■ ABOUT THIS TASK
Look through the entries below and show every line containing the word "waited".
^^^^^^^^
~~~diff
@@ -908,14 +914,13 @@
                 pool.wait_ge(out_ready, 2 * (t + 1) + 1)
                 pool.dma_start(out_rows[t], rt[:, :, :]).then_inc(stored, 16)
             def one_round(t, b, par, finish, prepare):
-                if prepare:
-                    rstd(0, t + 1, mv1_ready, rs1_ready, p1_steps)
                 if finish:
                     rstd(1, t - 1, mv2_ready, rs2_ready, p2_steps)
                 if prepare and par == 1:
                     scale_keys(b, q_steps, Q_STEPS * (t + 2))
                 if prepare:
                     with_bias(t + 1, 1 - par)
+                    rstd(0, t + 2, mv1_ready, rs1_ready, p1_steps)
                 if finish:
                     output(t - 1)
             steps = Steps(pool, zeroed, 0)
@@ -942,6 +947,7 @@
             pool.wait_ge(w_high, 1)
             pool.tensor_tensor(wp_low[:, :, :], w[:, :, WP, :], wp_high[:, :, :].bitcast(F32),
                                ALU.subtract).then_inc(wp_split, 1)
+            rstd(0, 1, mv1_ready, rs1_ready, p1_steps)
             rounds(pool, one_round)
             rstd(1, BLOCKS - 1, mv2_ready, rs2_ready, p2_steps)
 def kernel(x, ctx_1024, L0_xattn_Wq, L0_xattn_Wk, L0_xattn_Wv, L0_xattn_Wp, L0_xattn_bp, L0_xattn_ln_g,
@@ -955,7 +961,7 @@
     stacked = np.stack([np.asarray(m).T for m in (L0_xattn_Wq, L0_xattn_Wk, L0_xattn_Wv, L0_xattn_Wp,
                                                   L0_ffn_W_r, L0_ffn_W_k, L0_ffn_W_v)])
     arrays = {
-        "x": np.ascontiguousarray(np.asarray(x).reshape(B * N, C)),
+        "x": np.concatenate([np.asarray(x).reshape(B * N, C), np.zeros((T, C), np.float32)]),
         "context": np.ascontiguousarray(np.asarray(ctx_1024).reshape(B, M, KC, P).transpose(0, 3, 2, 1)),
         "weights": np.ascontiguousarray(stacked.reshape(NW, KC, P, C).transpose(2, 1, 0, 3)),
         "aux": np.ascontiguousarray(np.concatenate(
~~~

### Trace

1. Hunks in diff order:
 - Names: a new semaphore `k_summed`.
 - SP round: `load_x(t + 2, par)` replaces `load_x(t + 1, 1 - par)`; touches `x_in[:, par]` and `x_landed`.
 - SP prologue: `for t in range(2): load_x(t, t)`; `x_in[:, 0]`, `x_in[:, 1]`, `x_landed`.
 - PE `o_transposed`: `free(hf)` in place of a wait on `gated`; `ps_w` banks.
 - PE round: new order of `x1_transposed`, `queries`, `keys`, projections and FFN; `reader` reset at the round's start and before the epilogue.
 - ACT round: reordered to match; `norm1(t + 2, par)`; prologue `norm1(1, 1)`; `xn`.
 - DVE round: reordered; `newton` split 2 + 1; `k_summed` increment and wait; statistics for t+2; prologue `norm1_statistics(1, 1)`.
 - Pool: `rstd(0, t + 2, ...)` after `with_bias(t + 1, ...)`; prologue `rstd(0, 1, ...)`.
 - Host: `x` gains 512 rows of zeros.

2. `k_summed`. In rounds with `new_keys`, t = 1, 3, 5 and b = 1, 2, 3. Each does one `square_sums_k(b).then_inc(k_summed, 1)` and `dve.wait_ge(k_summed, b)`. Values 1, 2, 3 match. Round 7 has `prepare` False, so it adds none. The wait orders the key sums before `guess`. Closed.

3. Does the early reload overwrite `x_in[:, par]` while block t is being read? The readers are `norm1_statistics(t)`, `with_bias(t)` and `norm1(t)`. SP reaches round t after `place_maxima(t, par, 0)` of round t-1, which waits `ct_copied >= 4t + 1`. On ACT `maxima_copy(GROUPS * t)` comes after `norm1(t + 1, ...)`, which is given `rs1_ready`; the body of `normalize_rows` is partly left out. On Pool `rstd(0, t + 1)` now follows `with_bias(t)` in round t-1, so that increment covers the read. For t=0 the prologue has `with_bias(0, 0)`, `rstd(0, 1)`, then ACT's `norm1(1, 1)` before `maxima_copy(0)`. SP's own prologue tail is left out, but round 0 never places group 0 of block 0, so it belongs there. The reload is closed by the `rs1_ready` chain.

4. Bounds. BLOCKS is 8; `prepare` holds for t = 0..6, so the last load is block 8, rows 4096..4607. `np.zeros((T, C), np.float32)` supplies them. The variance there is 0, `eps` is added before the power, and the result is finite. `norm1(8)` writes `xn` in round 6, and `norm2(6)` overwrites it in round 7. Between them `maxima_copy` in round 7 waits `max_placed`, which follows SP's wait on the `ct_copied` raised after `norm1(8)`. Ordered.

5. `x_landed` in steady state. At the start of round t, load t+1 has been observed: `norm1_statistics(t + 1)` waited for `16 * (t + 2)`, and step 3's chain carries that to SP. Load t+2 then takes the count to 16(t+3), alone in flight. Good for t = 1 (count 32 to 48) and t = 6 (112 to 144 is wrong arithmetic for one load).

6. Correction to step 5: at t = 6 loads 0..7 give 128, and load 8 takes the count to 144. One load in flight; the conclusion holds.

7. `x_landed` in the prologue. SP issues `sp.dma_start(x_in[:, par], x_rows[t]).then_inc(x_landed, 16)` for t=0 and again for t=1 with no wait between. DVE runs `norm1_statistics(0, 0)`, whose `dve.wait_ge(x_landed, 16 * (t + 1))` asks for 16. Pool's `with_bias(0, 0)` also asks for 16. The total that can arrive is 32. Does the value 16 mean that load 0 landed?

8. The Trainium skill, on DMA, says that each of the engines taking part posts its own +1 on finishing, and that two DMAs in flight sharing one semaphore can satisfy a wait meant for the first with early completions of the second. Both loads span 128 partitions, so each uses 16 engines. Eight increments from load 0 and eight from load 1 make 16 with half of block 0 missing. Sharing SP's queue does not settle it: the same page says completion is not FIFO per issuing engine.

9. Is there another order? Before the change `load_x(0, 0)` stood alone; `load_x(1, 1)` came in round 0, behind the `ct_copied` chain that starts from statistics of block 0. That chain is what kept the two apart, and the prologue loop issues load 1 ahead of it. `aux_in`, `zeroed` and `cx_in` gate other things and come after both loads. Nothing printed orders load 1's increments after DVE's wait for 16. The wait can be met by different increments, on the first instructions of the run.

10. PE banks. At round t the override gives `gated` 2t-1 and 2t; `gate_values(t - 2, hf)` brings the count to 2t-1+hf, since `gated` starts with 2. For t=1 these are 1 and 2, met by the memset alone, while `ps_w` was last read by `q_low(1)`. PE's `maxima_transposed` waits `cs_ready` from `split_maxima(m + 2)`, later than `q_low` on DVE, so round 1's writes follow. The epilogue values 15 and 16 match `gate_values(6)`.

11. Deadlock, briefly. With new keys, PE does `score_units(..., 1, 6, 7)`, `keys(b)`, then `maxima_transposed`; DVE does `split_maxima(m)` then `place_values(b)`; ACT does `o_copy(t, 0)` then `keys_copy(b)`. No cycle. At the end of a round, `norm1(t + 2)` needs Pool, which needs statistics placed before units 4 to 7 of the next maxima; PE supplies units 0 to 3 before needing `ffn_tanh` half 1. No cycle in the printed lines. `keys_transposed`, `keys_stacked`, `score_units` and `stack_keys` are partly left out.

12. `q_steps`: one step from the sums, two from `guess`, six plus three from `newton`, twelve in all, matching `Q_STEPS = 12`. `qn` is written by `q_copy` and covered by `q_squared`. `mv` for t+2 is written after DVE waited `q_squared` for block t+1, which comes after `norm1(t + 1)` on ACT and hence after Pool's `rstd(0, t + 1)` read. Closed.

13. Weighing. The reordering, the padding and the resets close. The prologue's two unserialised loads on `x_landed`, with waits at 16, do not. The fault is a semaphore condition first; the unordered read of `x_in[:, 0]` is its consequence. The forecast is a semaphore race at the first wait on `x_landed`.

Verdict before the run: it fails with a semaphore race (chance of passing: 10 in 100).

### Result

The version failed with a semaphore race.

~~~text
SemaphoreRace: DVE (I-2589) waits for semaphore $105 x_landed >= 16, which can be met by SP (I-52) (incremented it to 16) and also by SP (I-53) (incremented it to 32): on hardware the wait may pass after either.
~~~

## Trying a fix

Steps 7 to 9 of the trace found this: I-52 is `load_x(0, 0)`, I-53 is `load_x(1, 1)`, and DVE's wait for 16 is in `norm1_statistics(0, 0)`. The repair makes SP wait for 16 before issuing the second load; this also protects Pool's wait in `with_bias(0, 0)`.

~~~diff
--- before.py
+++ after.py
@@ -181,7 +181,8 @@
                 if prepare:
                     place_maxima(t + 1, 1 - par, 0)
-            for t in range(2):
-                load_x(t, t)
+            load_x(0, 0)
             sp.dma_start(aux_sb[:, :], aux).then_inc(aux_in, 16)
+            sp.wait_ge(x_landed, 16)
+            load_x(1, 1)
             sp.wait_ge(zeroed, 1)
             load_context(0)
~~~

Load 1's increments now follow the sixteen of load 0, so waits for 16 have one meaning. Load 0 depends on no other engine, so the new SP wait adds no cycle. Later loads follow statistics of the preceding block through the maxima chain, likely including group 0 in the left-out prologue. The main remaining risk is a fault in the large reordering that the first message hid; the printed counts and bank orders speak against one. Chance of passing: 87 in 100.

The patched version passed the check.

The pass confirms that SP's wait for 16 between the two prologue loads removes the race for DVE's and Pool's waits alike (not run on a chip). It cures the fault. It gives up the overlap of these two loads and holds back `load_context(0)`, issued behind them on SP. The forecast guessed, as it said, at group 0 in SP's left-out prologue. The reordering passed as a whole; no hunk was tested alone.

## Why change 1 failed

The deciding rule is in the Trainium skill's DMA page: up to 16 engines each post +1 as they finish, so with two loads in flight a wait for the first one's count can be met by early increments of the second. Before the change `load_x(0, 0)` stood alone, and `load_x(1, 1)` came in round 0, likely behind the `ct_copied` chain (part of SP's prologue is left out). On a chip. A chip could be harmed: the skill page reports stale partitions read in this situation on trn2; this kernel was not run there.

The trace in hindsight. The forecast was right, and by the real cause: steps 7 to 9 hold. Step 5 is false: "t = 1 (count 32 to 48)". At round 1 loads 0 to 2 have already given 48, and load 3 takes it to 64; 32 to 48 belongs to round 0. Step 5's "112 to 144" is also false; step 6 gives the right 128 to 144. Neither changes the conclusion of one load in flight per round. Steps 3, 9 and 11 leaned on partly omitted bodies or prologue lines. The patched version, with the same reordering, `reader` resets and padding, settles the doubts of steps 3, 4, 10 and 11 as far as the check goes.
^^^^^^^^
■ EXERCISE RESPONSE
5. `x_landed` in steady state. At the start of round t, load t+1 has been observed: `norm1_statistics(t + 1)` waited for `16 * (t + 2)`, and step 3's chain carries that to SP. Load t+2 then takes the count to 16(t+3), alone in flight. Good for t = 1 (count 32 to 48) and t = 6 (112 to 144 is wrong arithmetic for one load).
12. `q_steps`: one step from the sums, two from `guess`, six plus three from `newton`, twelve in all, matching `Q_STEPS = 12`. `qn` is written by `q_copy` and covered by `q_squared`. `mv` for t+2 is written after DVE waited `q_squared` for block t+1, which comes after `norm1(t + 1)` on ACT and hence after Pool's `rstd(0, t + 1)` read. Closed.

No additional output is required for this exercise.